Acknowledgements
The research presented in this paper was undertaken as part of the research project ‘Xenotransplantation: Risk Identities and the Human/Nonhuman Interface’ which was funded by the Economic and Social Research Council (L218252044) under its Innovative Health Technologies programme. The authors would like to thank the editor and two anonymous referees for their very helpful comments and criticisms.
Notes
1For present purposes, xenotransplantation can be defined as the transplantation of animal organs or tissues into humans.
2By ‘doing’ we mean to connote the ethnomethodological sense of the complex processes by which lay people perform themselves warrantably as citizens. This does not necessarily presuppose any pre-existing norm of being a citizen which people must follow. The process of arguing over the meaning of what it means to be a ‘good public’ or an upstanding ‘scientific citizen’ itself ‘does’ being a citizen. At the same time, resourcing such performances are models of citizenship that, in part, derive from the techniques of consultation, deliberation and, indeed, research (e.g. the focus group—see footnote 6). As such, scientific citizenship is also ‘made’ (Hacking, Citation1986).

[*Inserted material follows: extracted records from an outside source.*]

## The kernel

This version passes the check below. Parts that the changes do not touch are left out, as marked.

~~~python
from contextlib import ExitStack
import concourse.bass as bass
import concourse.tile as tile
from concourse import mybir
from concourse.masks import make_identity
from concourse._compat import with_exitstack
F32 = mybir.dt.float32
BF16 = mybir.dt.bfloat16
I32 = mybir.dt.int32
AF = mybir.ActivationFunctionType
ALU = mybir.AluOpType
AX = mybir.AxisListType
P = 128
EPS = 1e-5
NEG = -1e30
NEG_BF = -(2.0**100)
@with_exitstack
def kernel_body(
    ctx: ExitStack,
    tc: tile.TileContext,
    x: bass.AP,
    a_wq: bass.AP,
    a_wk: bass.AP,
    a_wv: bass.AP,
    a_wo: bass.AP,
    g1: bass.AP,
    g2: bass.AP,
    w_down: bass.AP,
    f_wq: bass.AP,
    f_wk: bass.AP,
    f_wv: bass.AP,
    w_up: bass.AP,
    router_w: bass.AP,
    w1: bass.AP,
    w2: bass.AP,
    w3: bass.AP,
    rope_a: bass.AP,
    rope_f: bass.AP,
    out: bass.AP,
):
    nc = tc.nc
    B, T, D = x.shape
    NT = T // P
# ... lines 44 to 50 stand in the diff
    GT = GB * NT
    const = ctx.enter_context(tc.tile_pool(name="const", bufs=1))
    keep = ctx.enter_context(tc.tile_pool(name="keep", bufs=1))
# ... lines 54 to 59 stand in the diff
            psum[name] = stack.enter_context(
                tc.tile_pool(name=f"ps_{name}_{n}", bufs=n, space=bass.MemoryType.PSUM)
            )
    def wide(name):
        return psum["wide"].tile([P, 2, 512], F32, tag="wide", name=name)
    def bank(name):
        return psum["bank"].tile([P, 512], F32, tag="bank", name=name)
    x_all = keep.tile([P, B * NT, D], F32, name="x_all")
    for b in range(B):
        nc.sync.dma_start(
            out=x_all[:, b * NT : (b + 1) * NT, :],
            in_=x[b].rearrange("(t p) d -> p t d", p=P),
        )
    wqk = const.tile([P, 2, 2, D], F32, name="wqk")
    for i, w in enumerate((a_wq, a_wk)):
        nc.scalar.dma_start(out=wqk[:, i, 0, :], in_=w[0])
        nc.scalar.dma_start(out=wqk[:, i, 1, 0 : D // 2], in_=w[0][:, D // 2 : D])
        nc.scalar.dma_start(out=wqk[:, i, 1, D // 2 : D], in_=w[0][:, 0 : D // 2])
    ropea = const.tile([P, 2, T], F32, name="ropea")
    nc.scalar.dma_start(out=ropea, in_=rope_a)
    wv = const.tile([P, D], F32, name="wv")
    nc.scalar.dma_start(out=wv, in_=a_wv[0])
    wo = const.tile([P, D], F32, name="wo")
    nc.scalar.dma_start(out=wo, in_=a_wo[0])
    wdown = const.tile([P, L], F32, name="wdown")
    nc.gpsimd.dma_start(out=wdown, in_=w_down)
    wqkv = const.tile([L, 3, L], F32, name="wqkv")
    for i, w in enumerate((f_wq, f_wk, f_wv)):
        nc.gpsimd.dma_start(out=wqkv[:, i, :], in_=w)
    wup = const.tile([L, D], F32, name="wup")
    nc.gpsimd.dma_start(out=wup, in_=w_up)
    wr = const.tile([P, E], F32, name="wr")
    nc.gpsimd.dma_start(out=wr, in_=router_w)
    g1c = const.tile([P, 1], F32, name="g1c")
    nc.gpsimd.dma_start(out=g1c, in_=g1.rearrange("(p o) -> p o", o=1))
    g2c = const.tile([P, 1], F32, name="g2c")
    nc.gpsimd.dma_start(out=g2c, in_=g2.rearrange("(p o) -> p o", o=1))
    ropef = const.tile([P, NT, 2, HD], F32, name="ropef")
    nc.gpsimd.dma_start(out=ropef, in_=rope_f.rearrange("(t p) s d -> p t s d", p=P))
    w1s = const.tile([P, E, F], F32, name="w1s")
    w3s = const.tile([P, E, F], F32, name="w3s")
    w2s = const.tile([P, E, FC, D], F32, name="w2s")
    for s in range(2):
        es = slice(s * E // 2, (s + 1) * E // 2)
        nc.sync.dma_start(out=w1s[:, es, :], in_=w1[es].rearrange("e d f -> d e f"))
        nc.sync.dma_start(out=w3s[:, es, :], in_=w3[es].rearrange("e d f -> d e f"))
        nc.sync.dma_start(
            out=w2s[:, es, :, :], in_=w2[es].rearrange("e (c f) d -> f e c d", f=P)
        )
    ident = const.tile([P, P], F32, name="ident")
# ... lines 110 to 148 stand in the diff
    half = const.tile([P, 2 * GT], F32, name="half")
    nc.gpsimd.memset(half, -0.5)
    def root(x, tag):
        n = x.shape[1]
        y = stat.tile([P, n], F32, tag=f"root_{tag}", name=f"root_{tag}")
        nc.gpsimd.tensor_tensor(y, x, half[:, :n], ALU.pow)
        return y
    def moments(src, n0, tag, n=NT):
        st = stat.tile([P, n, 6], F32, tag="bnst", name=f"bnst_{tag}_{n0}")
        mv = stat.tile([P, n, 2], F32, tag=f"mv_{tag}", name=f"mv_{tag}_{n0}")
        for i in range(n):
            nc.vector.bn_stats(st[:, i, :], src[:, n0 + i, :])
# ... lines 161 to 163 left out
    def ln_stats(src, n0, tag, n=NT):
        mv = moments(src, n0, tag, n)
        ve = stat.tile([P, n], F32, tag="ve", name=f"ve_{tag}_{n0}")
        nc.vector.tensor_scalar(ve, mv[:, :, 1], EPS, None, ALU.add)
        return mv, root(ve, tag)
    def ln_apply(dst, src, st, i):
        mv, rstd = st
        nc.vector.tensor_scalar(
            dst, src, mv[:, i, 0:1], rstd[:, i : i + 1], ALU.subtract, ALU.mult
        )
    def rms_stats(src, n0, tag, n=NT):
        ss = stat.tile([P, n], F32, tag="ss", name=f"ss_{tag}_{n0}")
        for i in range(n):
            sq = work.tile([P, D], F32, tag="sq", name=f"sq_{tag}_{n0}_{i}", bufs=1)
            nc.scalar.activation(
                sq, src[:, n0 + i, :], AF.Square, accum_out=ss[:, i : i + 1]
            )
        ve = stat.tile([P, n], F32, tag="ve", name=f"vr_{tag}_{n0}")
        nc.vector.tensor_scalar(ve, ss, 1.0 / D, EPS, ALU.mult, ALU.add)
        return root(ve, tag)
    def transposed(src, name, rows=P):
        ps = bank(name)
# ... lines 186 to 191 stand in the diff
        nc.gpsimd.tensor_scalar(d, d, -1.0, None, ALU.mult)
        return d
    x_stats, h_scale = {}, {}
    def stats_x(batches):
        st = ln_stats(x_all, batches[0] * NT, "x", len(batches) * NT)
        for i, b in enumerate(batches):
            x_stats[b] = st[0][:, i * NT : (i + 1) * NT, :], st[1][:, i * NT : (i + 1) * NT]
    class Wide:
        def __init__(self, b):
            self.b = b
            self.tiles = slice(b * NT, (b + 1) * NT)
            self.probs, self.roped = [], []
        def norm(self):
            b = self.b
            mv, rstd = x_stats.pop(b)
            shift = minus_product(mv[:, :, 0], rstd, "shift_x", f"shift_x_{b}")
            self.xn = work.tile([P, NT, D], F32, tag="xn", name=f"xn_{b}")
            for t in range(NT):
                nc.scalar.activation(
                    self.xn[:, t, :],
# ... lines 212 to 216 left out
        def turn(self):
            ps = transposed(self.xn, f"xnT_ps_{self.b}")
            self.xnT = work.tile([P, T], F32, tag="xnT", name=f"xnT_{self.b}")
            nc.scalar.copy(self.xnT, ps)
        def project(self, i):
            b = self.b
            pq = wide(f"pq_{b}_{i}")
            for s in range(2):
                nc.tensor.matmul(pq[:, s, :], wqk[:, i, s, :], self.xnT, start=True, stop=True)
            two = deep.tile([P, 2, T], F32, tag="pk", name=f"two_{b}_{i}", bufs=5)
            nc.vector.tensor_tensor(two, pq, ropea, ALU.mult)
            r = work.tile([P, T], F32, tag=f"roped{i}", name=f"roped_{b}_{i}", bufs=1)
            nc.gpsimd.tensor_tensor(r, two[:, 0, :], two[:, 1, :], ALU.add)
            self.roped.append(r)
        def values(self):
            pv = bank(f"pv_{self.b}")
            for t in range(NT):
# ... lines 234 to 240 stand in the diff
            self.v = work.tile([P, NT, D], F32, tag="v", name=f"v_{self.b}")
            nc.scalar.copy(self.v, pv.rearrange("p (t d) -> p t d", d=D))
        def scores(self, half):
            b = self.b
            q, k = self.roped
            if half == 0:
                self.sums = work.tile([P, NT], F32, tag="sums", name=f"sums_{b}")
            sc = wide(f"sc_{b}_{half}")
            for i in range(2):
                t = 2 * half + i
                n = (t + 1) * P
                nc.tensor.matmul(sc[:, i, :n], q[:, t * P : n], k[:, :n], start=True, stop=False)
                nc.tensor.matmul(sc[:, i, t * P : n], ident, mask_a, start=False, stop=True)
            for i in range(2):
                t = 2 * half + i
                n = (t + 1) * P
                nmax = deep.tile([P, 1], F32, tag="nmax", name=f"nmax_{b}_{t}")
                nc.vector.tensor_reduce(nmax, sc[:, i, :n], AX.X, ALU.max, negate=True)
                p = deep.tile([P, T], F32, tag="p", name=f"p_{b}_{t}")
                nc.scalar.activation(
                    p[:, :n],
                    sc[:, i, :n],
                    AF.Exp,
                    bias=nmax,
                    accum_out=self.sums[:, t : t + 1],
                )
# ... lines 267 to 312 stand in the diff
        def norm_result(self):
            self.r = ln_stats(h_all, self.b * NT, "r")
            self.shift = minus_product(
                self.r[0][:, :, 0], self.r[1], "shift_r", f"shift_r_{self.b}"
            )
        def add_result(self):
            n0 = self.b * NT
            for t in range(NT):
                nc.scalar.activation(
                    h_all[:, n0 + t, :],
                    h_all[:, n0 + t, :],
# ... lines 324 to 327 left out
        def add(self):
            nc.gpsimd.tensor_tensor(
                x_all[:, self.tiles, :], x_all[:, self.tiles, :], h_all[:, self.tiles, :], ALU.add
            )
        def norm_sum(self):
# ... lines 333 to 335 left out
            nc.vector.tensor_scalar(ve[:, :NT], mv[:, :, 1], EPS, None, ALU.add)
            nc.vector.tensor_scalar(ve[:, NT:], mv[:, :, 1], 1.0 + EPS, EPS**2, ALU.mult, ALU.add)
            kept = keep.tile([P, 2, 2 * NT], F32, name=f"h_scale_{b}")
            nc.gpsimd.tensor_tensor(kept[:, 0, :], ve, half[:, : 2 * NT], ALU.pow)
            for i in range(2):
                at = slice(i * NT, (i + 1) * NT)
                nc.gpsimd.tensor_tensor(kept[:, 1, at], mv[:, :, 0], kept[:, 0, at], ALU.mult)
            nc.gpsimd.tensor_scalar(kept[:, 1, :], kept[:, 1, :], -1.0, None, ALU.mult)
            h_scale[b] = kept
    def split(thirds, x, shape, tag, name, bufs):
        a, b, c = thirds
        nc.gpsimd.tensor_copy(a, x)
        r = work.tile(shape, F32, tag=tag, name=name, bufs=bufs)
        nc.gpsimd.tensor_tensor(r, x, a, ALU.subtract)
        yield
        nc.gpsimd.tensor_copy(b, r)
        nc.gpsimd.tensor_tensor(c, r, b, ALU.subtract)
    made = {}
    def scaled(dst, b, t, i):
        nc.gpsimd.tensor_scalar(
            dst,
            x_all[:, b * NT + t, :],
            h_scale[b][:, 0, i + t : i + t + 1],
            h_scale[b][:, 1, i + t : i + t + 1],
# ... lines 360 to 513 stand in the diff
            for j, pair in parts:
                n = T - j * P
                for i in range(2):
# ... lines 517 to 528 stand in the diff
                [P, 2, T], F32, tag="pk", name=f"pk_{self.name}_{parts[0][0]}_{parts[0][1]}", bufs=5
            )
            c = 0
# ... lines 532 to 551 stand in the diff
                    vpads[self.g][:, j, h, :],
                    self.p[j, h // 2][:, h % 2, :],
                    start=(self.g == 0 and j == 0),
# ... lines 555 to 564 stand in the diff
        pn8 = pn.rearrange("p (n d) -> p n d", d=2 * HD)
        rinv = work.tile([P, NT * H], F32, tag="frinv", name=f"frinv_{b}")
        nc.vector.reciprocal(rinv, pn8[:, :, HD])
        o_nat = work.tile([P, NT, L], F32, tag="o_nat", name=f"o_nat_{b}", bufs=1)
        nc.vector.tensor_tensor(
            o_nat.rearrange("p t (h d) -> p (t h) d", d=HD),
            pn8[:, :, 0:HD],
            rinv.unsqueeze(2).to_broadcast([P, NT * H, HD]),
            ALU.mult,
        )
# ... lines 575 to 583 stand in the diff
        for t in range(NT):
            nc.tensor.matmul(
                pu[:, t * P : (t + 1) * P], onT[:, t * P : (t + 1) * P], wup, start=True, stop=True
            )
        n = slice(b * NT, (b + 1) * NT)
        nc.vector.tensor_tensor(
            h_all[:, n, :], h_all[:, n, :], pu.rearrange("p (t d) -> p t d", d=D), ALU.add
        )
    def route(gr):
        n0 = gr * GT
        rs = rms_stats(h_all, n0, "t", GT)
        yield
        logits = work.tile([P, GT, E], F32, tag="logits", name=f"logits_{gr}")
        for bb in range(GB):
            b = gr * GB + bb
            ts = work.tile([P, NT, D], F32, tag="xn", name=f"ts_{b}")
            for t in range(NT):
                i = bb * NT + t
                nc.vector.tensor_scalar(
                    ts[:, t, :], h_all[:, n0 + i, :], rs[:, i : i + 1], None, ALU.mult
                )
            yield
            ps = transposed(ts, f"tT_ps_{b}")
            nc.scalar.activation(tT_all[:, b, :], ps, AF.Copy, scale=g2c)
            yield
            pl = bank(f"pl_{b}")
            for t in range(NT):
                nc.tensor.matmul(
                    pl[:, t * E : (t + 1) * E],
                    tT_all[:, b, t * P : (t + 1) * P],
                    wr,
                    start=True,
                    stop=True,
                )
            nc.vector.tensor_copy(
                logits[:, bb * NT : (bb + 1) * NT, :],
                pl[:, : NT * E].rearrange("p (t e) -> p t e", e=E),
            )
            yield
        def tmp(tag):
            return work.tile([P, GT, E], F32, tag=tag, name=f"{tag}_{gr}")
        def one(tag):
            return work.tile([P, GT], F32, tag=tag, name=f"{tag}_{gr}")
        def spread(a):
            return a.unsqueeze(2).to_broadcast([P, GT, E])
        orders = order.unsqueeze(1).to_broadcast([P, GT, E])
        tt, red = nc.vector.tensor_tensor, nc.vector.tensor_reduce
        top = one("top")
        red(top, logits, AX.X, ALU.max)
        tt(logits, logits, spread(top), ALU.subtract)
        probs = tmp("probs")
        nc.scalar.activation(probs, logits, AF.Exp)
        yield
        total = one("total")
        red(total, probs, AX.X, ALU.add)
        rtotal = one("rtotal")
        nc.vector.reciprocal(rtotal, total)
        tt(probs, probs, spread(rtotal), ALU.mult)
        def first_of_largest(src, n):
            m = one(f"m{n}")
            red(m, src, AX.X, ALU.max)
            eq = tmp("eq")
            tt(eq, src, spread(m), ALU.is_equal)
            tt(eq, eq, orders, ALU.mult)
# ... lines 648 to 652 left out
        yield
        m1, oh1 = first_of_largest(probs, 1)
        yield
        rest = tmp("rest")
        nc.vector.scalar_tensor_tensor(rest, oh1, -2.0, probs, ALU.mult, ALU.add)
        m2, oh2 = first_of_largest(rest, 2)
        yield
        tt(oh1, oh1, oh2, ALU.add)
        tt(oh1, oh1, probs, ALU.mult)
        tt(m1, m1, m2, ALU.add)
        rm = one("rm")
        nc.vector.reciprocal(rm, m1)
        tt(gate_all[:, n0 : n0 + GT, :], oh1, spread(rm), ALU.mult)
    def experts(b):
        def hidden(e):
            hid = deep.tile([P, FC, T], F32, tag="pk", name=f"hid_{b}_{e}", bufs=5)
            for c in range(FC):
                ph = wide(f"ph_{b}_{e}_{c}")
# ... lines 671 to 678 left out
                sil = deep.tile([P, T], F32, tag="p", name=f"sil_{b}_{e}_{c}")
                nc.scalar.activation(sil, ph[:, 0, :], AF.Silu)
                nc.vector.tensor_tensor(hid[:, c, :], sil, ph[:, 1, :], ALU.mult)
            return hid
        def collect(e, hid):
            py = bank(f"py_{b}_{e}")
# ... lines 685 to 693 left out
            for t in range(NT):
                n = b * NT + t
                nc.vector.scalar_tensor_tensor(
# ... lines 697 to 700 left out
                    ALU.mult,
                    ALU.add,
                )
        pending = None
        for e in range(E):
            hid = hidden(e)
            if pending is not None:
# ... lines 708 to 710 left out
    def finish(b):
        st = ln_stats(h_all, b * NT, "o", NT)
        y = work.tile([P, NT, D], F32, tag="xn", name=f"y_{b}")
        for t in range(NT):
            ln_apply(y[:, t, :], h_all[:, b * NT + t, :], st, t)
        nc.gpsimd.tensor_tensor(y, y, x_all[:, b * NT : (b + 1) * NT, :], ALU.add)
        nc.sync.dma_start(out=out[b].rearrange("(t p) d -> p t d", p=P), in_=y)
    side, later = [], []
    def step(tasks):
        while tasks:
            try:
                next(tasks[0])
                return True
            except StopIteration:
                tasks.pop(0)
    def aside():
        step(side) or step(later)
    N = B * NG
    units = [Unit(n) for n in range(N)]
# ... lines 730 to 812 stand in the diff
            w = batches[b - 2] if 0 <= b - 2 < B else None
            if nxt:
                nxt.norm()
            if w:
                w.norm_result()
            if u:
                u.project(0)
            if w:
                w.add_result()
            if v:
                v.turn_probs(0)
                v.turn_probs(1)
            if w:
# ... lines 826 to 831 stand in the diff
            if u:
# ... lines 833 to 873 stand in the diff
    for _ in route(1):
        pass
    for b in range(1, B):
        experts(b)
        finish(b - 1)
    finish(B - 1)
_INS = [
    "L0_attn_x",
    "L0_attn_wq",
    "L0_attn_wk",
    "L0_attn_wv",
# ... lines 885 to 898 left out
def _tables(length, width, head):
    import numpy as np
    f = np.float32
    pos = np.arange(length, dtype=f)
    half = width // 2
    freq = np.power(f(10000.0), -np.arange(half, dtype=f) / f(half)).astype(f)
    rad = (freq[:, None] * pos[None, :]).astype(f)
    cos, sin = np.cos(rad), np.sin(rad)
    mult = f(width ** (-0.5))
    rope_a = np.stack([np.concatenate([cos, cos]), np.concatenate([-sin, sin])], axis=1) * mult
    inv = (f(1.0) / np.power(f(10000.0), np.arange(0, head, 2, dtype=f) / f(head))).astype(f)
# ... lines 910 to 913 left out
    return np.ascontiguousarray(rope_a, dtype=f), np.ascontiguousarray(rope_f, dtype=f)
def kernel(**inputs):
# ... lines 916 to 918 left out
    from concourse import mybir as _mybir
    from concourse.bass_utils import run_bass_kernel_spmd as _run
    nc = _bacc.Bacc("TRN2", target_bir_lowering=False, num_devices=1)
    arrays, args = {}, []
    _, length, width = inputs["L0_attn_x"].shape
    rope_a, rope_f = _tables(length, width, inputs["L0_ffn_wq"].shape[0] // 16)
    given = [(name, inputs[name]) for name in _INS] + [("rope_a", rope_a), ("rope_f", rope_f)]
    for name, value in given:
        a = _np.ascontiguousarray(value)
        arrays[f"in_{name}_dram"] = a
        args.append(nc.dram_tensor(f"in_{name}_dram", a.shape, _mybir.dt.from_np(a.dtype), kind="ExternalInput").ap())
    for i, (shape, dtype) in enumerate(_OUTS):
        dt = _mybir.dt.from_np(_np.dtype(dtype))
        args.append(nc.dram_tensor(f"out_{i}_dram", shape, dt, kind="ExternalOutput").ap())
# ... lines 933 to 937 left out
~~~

3Regarding methodology, the data analysed in this paper are derived from 11 focus groups and 25 interviews with individuals who had some stake in the xenotransplantation controversy. For more detail on the focus groups, see the section on Method, Governmentality and the Making of Citizens. As to the interviews, 25 semi-structured interviews were conducted with individuals in research (immunology, virology, surgery), attached to regulatory bodies, in the media or associated with non-government organizations (animal welfare and patient advocacy organizations). Interviews usually took at least an hour. A standard qualitative interview schedule was used to guide discussions. For full details of methods see Michael and Brown (Citation2003a).
4This is a very simplified rendering of ‘assemblage’. For instance, we make no attempt to unravel its machinic and enunciatory dimensions which are not directly relevant to present purposes. More germane is that such assemblages can be ‘territorialized’, ‘de-territorialized’ and ‘re-territorialized’. That is to say, their configuration—what links to what—can be routinized, unravelled, re-patterned. And all these can take place at the same time.
5It is worth noting that there are other underlying or systemic conditions which enable this generalized scepticism, most obviously in our data, the profit motive, and the perceived disposition of scientists to playing God.
6One can contrast this sort of configuration to what Michel Callon Citation(2002) has called ‘hybrid forums’. In these, lay people and specialists are ‘scrambled’, that is, within which the identities of both are much more malleable and emergent. Callon both detects and advocates such forums. Also see Callon and Rabeharisoa Citation(2003).
7Part and parcel of the ethno-epistemic assemblage perspective (that we do not have the space to explore here) concerns how publics qua scientific citizens are produced through various techniques, not only those formal mechanisms of voicing such as the consensus conference, but also social scientific methods such as the focus group. Here, there is a shift of analytic focus from ‘governance’ to ‘governmentality’. For more details of this dimension, see Irwin and Michael Citation(2003).
8The position outlined here can, in some ways, be situated within a series of reflections that has characterized the sociology of scientific knowledge (SSK). In the mid-1990s, there was a flurry of activity around the political role of SSK—for example, whether it could support the struggles of subordinate groups by revealing the contingency of expert knowledge, or whether it would be hijacked by elites (e.g. Ashmore and Richards, Citation1996). The present analysis nudges the reflective process in a different direction, namely the interrogation of the ways in which social scientific methods, such as the focus group, serve, albeit in fragmentary and contradictory ways, in the production of particular sorts of publics and scientific citizens.